I didn’t expect it to give, but it did. It wasn’t locked.
Did Damon do that often…?
I let myself into an apartment that was brightly lit. More signs of life—rustling inside his bedroom, faint music and dialogue from a sitcom. Something felt wrong, but I thought that was me, because my heart was in my throat.
“Damon,” I began to say, calling out as I went toward the bedroom.
From the bathroom emerged Geraldine, hair wet, and it was a good bet that she was completely naked, but for the towel wrapped around her.
Chapter 20
I didn’t need an actual visual. I didn’t need to know that without makeup her skin was perfect. Or that her legs were flawless, the kind of legs you’d see on someone who grew up indoors, not chasing fellow kids on asphalt streets.
She wasn’t expecting me, of course, but she quickly erased the reaction that came naturally.
But I saw something, in her eyes.
It couldn’t be...
“Well, this is awkward,” she said.
I nodded. “Very.”
“Damon...stepped out. I suggest you come back another time. As you can see, we have plans tonight. We’ve been busy the whole day, really. But I guess you already know how exhausting being with him can be.”
So this was how it was going to be. Geraldine finally marking her territory, in a way she hadn’t even when he was chasing her. This was what I wanted to happen, right? This was the closest I’d come to confirming that I was right, he was wrong, and the universe’s rules remained firm and unchanged.
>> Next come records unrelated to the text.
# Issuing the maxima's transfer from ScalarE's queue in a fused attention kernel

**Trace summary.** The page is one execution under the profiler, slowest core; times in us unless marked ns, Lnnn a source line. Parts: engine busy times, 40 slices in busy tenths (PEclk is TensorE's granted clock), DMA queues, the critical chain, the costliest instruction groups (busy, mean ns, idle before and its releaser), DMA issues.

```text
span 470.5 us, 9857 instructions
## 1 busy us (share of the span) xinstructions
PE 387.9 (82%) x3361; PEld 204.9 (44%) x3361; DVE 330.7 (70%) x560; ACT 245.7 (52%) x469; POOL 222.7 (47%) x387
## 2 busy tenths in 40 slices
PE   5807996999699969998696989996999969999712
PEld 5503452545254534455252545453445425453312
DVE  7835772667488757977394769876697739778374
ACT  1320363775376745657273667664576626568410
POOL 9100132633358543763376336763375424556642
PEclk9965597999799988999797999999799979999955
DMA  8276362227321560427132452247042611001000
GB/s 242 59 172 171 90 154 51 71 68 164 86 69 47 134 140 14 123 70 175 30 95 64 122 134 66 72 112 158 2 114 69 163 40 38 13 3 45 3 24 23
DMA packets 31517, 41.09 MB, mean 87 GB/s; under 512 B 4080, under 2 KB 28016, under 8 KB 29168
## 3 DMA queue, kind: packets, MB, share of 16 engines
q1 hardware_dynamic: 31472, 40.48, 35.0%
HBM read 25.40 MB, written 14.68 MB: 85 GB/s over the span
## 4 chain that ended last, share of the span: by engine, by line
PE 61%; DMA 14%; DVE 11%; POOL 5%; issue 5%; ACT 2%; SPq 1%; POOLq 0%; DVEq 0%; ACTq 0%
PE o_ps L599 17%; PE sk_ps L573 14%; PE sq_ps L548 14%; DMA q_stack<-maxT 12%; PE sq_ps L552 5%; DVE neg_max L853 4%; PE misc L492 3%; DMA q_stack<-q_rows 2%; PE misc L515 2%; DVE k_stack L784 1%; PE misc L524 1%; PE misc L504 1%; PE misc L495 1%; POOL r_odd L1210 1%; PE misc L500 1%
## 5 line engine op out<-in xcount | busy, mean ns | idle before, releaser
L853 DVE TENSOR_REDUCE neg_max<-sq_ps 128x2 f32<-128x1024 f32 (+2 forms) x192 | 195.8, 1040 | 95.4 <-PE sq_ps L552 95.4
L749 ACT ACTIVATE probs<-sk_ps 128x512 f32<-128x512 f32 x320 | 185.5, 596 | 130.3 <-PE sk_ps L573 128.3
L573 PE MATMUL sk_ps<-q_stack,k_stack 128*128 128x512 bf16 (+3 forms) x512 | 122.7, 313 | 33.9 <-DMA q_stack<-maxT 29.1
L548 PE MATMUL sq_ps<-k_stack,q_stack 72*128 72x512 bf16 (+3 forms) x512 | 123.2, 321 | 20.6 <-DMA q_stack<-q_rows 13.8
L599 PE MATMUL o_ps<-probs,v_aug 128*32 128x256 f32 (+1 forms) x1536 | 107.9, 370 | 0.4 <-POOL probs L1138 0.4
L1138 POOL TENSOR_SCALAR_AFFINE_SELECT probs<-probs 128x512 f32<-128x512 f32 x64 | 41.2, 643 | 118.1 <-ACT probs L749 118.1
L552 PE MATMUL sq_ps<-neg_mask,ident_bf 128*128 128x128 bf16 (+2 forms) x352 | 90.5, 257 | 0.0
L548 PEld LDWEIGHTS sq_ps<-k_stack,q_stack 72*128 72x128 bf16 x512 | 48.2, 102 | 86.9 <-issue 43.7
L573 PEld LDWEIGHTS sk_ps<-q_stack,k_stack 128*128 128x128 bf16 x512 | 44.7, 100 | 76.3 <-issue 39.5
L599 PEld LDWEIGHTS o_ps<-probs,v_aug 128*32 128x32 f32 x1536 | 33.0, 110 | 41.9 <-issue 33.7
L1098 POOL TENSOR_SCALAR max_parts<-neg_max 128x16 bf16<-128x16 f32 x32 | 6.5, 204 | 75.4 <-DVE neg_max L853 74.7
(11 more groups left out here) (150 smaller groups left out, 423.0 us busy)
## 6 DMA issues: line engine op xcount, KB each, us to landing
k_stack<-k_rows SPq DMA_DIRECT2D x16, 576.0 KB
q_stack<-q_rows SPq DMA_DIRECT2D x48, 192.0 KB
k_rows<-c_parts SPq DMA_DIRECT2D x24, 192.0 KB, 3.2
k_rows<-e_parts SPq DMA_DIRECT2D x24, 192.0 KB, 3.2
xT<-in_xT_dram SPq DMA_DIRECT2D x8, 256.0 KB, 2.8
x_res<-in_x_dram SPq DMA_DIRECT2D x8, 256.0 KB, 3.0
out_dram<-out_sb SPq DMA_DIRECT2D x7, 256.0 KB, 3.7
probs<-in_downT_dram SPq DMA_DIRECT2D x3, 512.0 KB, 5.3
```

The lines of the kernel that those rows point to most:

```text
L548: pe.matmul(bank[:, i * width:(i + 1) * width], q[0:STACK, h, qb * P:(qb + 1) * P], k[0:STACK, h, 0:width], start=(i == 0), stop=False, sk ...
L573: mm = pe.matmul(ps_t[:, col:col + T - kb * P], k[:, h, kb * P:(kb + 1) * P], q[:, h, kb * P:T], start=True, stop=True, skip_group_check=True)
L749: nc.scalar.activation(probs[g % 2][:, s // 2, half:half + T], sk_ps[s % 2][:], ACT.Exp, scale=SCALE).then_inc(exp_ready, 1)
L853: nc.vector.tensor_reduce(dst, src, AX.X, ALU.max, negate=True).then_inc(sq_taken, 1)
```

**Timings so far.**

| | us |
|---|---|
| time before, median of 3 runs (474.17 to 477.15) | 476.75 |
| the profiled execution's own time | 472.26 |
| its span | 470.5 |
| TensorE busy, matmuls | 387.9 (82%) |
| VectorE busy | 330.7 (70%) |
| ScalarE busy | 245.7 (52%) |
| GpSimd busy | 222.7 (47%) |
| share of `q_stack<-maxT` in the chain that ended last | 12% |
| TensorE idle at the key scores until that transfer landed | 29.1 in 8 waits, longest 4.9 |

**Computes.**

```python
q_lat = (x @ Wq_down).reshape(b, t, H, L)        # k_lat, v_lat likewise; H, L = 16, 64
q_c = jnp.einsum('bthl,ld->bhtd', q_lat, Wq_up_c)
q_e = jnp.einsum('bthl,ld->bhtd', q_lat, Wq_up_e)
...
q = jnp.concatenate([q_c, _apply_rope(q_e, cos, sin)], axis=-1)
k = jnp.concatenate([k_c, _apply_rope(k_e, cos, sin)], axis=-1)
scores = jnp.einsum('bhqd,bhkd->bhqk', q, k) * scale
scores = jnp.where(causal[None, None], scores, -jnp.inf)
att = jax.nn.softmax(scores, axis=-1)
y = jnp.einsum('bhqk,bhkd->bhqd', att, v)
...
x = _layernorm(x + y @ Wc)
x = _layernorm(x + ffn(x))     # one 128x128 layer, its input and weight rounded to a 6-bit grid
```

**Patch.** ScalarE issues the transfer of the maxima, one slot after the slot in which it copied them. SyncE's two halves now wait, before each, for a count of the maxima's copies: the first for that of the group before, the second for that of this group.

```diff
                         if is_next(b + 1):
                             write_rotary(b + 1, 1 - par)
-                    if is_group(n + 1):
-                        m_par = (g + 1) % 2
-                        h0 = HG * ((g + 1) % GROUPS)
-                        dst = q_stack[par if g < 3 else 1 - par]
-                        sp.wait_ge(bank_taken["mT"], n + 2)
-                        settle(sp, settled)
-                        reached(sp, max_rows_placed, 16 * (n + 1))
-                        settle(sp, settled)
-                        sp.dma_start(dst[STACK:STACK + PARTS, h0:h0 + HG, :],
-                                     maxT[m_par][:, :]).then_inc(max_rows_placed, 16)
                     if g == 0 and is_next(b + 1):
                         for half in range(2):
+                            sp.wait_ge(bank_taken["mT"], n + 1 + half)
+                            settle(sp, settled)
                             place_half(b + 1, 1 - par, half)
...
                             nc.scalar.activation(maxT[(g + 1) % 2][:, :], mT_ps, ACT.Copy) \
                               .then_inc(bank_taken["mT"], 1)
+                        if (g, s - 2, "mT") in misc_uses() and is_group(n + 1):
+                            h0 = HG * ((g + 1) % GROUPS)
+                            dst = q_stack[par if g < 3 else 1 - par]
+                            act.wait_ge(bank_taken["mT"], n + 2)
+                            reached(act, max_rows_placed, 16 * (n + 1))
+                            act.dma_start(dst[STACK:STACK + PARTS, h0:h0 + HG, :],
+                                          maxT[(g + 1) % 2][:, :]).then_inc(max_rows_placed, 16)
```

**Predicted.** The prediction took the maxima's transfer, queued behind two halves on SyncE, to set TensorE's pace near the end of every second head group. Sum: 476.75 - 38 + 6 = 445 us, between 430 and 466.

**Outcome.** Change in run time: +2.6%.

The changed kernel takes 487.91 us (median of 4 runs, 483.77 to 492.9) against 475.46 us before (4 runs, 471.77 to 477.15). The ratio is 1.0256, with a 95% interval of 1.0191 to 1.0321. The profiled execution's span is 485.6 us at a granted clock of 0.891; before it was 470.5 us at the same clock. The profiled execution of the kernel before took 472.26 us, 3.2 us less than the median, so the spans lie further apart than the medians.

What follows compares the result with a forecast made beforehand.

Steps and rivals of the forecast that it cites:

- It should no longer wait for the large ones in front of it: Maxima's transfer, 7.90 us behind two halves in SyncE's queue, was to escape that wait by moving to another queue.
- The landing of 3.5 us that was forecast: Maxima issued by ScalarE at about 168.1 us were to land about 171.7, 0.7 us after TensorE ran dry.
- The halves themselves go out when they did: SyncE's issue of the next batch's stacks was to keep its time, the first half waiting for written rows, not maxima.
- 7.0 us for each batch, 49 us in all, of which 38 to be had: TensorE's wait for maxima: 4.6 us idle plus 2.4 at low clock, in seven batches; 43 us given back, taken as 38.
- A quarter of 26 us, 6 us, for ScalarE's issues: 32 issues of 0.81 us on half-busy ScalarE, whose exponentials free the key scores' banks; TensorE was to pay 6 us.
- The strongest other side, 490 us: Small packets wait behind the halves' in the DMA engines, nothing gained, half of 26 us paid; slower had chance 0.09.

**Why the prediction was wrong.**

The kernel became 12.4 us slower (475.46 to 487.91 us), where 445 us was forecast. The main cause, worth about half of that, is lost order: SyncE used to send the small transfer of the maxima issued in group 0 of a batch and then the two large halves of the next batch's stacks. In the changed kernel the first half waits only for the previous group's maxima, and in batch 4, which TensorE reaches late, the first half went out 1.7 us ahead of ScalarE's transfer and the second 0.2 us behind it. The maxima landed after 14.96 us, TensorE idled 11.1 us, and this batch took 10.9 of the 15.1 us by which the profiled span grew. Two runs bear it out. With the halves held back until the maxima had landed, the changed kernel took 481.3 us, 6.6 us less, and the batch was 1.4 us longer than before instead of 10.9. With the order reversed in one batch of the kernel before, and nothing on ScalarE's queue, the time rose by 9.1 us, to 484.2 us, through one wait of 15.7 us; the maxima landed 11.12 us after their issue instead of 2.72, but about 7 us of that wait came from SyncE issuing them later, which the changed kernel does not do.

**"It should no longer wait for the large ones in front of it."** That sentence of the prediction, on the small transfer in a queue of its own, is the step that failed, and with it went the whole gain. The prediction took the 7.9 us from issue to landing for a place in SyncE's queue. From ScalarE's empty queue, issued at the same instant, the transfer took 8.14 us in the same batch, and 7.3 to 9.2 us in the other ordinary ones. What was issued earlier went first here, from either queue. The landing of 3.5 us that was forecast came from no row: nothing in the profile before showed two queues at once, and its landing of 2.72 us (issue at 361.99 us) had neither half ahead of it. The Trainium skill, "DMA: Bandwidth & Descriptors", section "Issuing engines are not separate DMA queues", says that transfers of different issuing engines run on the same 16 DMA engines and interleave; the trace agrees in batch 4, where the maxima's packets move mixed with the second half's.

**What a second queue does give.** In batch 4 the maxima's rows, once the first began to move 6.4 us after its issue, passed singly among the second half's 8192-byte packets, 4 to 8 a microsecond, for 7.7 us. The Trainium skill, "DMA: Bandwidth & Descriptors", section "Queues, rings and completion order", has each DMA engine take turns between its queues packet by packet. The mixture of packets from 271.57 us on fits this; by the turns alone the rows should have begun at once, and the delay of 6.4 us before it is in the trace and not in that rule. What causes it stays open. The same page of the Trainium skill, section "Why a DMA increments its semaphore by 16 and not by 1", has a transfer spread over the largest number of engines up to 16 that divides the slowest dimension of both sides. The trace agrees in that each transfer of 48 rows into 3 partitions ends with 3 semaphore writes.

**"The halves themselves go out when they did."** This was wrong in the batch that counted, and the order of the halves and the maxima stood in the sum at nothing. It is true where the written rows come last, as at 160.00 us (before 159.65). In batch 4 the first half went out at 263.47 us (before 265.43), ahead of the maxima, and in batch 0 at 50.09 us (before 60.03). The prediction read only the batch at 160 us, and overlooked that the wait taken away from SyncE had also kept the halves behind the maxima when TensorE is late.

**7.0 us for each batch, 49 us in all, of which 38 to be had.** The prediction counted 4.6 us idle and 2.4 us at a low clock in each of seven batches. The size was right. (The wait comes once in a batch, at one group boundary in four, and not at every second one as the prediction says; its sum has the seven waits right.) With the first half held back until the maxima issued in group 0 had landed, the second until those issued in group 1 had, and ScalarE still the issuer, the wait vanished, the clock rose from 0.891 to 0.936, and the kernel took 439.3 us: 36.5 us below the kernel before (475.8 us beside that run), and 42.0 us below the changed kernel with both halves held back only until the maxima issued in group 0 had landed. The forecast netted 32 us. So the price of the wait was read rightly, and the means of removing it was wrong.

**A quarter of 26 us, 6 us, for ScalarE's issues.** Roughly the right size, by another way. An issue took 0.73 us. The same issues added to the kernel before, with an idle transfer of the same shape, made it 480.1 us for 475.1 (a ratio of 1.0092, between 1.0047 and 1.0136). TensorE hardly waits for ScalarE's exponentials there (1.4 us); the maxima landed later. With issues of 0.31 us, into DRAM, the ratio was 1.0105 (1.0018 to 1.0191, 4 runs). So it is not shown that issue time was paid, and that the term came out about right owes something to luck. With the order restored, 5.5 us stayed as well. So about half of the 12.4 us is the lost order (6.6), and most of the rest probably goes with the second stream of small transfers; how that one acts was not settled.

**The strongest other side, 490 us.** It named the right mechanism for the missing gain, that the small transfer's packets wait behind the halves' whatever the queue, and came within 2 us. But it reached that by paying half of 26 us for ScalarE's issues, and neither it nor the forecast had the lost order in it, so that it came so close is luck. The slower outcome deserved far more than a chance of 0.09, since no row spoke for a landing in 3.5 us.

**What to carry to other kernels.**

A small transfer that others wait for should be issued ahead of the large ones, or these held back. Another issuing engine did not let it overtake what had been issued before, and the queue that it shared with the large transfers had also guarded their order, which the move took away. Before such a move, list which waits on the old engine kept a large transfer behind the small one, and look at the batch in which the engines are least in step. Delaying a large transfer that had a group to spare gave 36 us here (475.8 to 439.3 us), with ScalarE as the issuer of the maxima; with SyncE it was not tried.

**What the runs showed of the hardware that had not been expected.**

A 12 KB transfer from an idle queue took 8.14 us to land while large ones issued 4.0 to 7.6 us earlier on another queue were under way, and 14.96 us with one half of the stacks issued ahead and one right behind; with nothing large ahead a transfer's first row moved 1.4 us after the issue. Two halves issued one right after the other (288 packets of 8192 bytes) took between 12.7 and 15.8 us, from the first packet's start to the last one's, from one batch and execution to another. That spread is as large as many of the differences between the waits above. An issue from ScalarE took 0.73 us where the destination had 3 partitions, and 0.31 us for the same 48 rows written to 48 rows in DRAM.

Andrea was, yet again, someone’s last hurrah, before settling down with the real deal. This was normal. It didn’t have to hurt.
It didn’t hurt right now, and that was the odd thing. There was a strange and strong beat drumming through my body and that was just my pulse. I wasn’t feeling the kick of rejection. It was something else.
Adrenaline?
“Can I ask why?” I blurted out, my mouth moving way faster than my common sense.